It is interesting to note that the quantity of dew which falls upon an area is generally proportioned to the amount of living vegetation which it bears. The surfaces of leaves are very efficient agents of radiation, and the tangle which they make offers an amount of heat-radiating area many times as great as that afforded by a surface of bared earth. Moreover, the ground itself can not well cool down to the point where it will wring the moisture out of the air, while the thin membranes of the plants readily become so cooled. Thus vegetation by its own structure provides itself with means whereby it may be in a measure independent of the accidental rainfall. We should also note the fact that the dewfall is a concomitant of cloudless skies. The quantity which is precipitated in a cloudy night is very small, and this for the reason that when the heavens are covered the heat from the earth can not readily fly off into space. Under these conditions the temperature of the air rarely descends low enough to favour the precipitation of dew.

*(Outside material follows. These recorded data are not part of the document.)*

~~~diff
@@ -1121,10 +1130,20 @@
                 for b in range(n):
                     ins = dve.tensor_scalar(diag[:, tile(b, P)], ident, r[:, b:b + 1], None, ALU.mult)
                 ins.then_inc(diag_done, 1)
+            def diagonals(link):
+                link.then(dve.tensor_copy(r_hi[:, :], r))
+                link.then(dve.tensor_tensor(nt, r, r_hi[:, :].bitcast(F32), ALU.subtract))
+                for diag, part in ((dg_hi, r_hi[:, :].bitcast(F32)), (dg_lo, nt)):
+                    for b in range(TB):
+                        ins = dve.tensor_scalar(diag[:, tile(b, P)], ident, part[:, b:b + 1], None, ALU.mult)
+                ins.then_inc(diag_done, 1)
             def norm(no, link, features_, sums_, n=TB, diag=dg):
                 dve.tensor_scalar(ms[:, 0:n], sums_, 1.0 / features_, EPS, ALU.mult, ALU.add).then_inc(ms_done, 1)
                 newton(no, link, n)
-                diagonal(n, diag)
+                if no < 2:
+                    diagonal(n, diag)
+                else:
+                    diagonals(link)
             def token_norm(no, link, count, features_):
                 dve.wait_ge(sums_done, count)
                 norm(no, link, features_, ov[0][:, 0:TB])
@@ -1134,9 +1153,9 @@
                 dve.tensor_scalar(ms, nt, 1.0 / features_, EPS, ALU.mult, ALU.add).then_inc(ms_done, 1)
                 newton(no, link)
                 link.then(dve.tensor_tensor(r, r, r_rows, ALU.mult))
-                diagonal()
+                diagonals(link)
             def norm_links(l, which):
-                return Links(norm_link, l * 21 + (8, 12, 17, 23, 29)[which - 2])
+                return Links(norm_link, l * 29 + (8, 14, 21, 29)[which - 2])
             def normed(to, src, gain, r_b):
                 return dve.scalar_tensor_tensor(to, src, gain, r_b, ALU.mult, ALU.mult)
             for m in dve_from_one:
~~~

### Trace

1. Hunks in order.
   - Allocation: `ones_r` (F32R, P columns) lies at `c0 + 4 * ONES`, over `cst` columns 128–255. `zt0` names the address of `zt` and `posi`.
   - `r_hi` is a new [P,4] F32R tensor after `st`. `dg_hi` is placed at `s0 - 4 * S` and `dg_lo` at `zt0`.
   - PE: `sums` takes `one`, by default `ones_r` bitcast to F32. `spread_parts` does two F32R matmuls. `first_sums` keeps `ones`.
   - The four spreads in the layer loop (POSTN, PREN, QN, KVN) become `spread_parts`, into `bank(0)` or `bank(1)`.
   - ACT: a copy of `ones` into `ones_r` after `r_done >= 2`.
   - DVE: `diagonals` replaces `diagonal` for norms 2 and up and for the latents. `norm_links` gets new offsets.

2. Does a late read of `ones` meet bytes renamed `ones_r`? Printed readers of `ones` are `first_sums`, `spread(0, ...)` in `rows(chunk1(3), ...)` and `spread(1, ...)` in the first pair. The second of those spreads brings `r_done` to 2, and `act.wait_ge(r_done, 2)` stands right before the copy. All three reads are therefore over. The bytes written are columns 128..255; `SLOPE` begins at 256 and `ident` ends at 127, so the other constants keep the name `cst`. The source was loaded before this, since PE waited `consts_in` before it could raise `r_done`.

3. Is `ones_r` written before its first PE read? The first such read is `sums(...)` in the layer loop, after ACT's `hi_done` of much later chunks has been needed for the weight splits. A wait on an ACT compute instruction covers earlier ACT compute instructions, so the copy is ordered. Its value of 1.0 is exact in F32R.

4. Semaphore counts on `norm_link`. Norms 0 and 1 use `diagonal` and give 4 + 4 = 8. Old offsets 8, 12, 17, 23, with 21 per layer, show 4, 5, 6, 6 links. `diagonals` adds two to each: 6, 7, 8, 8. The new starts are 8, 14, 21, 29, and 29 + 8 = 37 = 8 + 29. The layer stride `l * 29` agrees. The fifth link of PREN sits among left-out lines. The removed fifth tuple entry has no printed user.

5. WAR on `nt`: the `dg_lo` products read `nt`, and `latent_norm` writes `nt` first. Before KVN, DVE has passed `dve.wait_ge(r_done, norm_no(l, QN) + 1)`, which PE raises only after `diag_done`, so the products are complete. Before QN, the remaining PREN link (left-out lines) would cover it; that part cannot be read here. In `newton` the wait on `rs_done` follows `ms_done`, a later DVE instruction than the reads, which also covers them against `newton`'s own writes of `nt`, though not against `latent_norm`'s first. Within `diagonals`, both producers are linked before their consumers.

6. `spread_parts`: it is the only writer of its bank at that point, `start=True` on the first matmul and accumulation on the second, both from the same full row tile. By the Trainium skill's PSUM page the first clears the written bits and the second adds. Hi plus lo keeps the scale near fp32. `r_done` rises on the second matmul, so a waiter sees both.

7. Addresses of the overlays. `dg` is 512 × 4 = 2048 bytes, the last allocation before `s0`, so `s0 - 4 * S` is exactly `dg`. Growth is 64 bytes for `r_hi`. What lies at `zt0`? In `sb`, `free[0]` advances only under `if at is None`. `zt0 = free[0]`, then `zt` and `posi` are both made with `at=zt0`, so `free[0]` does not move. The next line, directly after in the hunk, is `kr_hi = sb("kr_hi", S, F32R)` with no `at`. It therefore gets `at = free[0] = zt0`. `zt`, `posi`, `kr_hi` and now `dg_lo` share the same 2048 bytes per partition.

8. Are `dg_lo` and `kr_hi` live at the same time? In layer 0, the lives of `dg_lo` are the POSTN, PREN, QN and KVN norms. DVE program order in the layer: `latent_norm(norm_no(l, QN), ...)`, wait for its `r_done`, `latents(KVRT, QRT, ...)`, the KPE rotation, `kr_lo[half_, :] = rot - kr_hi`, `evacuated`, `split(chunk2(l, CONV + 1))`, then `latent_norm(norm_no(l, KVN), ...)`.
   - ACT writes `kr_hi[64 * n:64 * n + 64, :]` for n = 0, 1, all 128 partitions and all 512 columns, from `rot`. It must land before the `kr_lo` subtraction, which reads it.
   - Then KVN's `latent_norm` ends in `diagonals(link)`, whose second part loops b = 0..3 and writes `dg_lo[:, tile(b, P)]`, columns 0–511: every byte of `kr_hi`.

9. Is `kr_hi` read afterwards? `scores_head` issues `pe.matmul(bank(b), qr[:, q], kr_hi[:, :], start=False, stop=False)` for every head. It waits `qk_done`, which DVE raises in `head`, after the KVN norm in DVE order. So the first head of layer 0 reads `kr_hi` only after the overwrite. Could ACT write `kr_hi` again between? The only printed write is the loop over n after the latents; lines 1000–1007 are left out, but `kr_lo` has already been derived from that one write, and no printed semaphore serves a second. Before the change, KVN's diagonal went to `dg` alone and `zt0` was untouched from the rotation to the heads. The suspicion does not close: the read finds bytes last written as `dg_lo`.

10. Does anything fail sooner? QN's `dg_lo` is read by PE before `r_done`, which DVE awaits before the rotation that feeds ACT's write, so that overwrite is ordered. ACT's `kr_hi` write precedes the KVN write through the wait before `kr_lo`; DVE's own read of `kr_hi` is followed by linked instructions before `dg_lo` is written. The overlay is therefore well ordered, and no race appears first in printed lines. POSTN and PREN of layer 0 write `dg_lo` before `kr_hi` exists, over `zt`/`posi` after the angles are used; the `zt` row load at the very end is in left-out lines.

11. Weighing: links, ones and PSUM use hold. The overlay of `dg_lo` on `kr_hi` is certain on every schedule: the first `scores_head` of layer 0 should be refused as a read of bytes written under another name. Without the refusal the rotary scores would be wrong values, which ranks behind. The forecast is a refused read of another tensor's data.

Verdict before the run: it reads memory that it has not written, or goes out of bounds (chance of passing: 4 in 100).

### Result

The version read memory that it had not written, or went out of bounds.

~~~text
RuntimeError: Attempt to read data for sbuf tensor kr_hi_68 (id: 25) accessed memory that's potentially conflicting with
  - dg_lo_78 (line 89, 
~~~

Having noted the process by which in the rain circuit the water leaves the sea and the conditions of distribution when it returns to the earth, we may now trace in more detail the steps in this great round. First, we should take note of the fact that the water after it enters the air may come back to the surface of the earth in either of two ways—directly in the manner of dewfall, or in a longer circuit which leads it through the state of clouds. As yet we are not very well informed as to the law of the cloud-making, but certain features in this picturesque and most important process have been tolerably well ascertained.

Rising upward from the sea, the vapour of water commonly remains transparent and invisible until it attains a considerable height above the surface, where the cooling tends to make it assume again the visible state of cloud particles. The formation of these cloud particles is now believed to depend on the fact that the air is full of small dust motes, exceedingly small bits of matter derived from the many actions which tend to bring comminuted solid matter into the air, as, for instance, the combustion of meteoric stones, which are greatly heated by friction in their swift course through the air, the ejections of volcanoes, the smoke of forest and other fires, etc. These tiny bits, floating in the air, because of their solid nature radiate their heat, cool the air which lies against them, and thereby precipitate the water in the manner of dew, exactly as do the leaves and other structures on the surface of the earth. In fact, dew formation is essentially like cloud formation, except that in the one case the water is gathered on fixed bodies, and in the other on floating objects. Each little dust raft with its cargo of condensed water tends, of course, to fall downward toward the earth's surface, and, except for the winds which may blow upward, does so fall, though with exceeding slowness. Its rate of descent may be only a few feet a day. It was falling before it took on the load of water; it will fall a little more rapidly with the added burden, but even in a still air it might be months or years before it would come to the ground. The reason for this slow descent may not at first sight be plain, though a little consideration will make it so.